Satu per satu pertanyaan dilontarkan oleh para wartawan yang terus berjaga di depan Polsek Kebayoran Lama. Kasus kebakaran sebuah gudang milik salah satu perusahaan pupuk di Jakarta telah menarik perhatian banyak orang, terutama karena jumlah korban yang tewas tidak sedikit.
"Halo, Mas Glen! Aku dateng lagi. Gimana lukanya? Udah mendingan? Ini aku bawain kopi." Seorang gadis berseragam putih biru mengulurkan gekas plastik berisi kopi panas kepada seorang pria dengan plester luka di pelipis kiri.
"Eh, kamu ke sini lagi. Sama siapa?" Glen mengambil gelas plastik itu sambil mengucapkan terima kasih.
"Sama Ayah. Masih ada urusan katanya. Jadi, aku ke sini waktu liat Mas Glen." Gadis itu mengikuti arah pandang Glen ke luar kantor. "Itu ada apa, Mas? Kok rame banget?"

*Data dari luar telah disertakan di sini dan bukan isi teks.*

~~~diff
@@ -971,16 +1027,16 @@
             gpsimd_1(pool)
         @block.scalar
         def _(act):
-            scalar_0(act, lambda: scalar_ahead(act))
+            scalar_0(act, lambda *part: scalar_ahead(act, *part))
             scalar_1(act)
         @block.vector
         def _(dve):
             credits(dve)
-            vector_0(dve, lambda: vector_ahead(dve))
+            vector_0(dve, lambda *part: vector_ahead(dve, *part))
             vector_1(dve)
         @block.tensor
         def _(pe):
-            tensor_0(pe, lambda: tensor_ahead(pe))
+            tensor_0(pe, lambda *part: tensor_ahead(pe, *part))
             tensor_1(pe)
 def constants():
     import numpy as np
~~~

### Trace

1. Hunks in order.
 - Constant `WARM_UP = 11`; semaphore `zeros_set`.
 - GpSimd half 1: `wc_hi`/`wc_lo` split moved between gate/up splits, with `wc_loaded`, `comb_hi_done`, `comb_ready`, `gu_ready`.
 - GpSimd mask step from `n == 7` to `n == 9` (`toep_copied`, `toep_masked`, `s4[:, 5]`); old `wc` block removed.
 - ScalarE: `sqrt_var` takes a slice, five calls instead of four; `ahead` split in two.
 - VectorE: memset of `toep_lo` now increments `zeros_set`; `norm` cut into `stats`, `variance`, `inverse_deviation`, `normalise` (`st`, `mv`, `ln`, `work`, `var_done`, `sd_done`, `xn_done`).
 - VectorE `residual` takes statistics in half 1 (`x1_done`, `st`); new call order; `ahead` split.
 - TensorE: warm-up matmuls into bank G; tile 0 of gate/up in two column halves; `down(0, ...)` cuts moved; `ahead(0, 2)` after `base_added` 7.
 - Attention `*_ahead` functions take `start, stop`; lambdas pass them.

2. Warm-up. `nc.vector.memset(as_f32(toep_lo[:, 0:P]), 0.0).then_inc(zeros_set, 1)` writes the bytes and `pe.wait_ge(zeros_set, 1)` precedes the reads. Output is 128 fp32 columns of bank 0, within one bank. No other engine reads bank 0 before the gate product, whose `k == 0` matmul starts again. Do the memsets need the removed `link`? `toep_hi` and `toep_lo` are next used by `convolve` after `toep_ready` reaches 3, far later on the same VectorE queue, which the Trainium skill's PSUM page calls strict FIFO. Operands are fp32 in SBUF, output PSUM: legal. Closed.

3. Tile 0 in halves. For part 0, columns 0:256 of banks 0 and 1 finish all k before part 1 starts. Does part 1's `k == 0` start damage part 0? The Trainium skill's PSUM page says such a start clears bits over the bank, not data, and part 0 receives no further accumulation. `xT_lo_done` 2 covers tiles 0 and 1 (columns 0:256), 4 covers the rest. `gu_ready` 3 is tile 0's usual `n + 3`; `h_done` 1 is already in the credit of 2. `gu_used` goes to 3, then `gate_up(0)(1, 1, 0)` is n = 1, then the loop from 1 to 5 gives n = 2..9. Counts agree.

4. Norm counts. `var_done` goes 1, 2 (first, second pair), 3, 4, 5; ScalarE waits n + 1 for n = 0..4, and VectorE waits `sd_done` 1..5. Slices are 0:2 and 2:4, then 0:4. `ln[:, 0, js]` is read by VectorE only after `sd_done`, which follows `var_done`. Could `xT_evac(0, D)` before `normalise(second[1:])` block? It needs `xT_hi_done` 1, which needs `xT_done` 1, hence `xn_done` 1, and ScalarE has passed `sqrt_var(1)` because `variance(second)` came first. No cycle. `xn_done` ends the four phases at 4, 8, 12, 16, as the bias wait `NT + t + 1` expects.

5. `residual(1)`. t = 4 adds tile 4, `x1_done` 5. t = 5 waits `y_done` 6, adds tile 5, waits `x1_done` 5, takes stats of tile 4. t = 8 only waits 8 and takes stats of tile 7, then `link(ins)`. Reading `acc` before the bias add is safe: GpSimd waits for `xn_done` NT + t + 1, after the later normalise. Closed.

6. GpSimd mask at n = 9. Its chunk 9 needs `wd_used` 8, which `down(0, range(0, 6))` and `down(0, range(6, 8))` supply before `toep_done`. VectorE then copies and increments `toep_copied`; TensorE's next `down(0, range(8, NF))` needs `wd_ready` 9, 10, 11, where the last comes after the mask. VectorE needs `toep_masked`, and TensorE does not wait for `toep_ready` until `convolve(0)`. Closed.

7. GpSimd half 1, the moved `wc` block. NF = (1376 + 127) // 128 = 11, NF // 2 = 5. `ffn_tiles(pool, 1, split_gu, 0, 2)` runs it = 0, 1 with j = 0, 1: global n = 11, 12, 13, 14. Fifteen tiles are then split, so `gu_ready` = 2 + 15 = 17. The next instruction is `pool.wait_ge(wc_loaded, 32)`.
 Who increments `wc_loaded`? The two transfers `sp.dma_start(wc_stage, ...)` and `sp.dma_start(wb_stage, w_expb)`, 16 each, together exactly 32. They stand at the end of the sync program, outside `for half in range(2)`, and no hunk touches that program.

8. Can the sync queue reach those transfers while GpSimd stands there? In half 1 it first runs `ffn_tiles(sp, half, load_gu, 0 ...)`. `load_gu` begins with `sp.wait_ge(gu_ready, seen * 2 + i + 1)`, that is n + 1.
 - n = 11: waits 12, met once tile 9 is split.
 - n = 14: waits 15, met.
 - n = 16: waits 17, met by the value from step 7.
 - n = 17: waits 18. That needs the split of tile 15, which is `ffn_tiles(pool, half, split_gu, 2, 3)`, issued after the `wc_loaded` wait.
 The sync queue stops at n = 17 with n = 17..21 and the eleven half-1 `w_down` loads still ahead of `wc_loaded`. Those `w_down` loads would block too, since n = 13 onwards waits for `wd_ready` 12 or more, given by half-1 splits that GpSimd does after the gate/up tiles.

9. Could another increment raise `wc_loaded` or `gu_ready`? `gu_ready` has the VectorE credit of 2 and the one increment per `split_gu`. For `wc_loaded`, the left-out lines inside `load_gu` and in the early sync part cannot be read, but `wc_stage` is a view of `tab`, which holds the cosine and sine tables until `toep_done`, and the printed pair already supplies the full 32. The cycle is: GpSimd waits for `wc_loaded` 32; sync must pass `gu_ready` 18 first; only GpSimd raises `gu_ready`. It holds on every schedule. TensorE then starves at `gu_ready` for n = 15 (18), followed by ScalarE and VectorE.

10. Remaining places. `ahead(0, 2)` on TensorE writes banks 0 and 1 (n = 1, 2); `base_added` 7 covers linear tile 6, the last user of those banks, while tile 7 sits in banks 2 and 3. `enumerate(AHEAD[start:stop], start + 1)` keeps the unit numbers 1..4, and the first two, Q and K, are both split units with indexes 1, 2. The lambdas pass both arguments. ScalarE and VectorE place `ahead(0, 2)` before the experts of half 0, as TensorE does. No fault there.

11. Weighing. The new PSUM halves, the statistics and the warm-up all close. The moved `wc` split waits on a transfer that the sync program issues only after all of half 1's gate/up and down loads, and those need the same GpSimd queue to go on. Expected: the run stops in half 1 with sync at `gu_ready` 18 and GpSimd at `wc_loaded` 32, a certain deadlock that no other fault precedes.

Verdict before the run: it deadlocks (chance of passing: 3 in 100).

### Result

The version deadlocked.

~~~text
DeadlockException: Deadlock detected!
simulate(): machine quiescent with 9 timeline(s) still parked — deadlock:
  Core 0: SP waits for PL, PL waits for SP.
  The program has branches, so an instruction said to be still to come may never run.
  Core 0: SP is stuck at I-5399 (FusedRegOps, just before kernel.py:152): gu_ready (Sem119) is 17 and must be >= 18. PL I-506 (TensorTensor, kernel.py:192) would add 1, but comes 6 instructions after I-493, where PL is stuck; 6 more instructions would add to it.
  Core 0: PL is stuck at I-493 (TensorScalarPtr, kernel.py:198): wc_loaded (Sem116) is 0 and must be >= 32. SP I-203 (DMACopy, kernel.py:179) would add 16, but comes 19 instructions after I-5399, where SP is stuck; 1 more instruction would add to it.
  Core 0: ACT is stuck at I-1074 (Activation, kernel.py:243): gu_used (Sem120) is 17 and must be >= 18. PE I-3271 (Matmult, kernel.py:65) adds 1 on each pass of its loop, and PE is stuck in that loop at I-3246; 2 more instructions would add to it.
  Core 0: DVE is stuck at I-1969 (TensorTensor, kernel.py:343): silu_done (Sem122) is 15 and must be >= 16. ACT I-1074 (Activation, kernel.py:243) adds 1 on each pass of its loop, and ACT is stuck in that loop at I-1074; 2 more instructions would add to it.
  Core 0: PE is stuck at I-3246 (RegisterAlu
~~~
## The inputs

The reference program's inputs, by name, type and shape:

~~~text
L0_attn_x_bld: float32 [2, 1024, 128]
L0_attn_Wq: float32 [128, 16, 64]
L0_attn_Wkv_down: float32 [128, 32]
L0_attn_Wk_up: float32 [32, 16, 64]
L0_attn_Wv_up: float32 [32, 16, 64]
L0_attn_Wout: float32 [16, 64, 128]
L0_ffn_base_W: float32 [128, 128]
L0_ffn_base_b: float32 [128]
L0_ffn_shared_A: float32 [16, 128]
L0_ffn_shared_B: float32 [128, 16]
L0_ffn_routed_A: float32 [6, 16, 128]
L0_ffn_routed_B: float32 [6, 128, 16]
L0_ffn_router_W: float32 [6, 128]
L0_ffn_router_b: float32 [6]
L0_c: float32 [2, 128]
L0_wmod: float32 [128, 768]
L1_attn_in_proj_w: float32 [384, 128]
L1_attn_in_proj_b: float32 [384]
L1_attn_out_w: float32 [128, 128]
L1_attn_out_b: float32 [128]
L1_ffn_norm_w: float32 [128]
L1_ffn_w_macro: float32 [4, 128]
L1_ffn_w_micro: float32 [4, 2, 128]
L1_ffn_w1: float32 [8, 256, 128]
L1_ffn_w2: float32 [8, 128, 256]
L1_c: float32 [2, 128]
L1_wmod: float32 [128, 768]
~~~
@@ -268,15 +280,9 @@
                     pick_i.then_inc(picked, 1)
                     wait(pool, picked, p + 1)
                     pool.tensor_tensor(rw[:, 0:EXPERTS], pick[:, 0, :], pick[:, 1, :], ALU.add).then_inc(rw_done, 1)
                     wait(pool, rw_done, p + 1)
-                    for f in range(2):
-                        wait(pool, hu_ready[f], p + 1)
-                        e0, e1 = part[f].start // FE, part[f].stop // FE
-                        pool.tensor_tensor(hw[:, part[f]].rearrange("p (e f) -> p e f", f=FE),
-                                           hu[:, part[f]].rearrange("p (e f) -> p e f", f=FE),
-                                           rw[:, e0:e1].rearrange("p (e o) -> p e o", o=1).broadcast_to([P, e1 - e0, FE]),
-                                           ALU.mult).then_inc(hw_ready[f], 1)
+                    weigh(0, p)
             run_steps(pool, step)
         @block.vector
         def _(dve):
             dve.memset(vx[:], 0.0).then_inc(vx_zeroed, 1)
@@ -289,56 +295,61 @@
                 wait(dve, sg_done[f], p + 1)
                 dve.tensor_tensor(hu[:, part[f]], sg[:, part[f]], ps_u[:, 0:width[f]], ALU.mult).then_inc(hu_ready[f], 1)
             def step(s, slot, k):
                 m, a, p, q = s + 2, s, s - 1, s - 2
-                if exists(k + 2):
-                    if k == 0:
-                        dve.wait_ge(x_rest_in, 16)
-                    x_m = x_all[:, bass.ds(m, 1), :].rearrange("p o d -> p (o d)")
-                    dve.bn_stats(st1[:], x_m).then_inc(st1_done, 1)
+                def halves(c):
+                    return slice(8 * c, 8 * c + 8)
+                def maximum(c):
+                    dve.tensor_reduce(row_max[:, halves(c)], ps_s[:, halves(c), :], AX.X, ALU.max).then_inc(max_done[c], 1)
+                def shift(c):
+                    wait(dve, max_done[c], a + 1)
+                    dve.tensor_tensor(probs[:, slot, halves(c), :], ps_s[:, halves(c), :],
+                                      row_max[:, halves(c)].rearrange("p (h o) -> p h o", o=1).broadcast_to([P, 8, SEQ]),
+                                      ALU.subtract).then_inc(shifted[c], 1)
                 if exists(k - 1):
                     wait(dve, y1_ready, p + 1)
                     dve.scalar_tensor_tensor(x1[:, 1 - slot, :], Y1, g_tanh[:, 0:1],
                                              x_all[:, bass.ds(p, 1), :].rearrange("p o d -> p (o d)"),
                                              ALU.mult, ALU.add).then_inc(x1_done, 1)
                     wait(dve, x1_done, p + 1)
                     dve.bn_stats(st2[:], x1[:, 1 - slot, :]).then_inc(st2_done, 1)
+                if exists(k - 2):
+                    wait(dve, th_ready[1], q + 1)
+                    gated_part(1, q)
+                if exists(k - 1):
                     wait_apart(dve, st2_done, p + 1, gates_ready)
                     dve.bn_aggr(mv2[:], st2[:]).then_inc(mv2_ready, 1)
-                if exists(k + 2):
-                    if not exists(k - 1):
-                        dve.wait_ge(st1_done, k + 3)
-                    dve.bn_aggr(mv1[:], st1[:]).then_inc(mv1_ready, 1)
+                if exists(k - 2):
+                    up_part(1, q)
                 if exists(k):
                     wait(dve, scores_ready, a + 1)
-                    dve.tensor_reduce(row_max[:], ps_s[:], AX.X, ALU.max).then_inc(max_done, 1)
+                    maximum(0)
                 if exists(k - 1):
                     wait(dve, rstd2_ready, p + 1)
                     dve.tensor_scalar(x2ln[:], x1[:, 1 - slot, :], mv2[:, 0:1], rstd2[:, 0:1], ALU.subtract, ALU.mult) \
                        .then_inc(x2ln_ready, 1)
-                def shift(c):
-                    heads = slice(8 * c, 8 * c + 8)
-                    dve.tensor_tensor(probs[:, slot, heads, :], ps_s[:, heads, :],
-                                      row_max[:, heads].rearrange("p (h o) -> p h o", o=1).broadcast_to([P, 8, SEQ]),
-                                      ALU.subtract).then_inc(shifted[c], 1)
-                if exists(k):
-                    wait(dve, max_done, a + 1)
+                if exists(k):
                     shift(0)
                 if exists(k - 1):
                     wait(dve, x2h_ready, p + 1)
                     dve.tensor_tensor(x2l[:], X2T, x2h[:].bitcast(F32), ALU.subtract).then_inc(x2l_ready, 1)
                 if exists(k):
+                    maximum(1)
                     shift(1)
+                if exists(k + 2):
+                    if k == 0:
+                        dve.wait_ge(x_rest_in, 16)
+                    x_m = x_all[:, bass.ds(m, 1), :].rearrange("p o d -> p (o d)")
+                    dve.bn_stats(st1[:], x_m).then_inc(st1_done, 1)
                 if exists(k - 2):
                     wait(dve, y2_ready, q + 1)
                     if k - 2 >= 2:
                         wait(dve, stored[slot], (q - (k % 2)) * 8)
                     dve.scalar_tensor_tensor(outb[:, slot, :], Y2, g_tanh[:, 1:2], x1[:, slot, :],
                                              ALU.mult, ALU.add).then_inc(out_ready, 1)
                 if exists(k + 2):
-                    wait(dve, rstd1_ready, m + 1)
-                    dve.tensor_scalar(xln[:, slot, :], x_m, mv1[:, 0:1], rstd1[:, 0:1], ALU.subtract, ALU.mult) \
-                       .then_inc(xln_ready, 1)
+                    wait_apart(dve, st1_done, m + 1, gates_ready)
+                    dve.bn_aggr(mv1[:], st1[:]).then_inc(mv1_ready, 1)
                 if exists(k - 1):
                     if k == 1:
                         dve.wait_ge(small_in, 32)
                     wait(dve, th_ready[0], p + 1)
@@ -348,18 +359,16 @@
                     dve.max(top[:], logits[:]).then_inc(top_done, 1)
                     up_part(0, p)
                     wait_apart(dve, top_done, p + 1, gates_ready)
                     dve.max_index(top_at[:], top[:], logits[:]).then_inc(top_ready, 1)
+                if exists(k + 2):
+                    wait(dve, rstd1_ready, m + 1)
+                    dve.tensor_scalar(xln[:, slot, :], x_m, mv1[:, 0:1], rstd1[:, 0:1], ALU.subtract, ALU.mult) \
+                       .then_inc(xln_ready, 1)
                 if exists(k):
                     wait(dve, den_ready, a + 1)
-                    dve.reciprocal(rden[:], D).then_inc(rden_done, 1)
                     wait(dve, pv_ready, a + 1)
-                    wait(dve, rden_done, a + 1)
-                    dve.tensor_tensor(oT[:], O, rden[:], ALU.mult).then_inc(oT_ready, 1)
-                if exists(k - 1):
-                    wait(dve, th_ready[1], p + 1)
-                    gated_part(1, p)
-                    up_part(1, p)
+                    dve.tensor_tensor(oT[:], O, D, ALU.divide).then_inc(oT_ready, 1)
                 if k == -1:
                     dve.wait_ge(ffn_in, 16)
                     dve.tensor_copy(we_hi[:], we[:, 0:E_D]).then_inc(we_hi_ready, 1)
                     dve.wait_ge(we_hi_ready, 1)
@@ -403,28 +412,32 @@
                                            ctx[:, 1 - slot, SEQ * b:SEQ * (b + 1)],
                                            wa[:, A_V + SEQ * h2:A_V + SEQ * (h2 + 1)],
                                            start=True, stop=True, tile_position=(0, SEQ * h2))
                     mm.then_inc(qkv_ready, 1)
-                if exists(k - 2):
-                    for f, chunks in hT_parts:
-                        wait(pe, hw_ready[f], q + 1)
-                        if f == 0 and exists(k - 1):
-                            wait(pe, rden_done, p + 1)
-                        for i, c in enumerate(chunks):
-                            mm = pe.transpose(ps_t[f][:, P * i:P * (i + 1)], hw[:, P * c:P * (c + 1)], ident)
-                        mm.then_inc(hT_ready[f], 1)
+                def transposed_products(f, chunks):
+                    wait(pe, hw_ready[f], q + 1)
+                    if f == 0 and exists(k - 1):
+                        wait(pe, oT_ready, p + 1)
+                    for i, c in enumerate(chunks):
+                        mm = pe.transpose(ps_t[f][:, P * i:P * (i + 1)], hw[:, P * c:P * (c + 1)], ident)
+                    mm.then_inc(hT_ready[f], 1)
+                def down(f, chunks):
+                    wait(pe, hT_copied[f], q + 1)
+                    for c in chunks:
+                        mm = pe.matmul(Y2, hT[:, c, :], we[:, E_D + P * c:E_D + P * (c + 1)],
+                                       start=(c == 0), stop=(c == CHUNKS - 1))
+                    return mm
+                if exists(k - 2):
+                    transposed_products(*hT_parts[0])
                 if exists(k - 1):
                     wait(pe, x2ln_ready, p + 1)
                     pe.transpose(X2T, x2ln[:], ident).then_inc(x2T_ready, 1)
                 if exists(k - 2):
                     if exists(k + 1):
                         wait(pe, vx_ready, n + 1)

Glen menoleh lalu membawa gadis itu menjauh dari pintu. "Biasa, para pencari berita."
Gadis itu terus memandangi para wartawan yang tidak berhenti mengambil foto dan mengajukan pertanyaan. Beberapa saat kemudian, seorang pemuda datang dan membuat perhatian para wartawan beralih kepada pemuda itu.
"Apakah kamu anak dari pelaku pembakaran itu?"
"Bagaimana perasaanmu saat ini setelah mengetahui ayahmu adalah tersangka?"
"Bentar Mas Glen." Gadis itu berlari ke luar kantor.
Gadis yang mengucir dua rambutnya itu berlari menerobos kerumunan para wartawan. Kemudian, dia menarik tangan pemuda yang berusaha menutupi wajah untuk ikut berlari bersamanya.
Gadis dengan napas terengah-engah itu berhenti setelah merasa aman dan para wartawan tidak dapat mengejar mereka lagi. Dia membawa pemuda itu ke belakang gedung Polsek dan bersembunyi di balik tembok.
"Kamu nggak apa-apa?" tanya gadis itu masih dengan terengah-engah.
"Makasih."
Gadis itu tersenyum lalu melepas gandengan tangan mereka.
"Nih, minum dulu." Gadis itu mengeluarkan botol air minum dari tas lalu menyerahkan kepada pemuda yang ditolongnya.
"Kalian nggak apa-apa?"
Suara Glen membuat kedua remaja itu terkejut dan langsung menoleh bersama. Gadis itu yang pertama bernapas lega setelah melihat Glen.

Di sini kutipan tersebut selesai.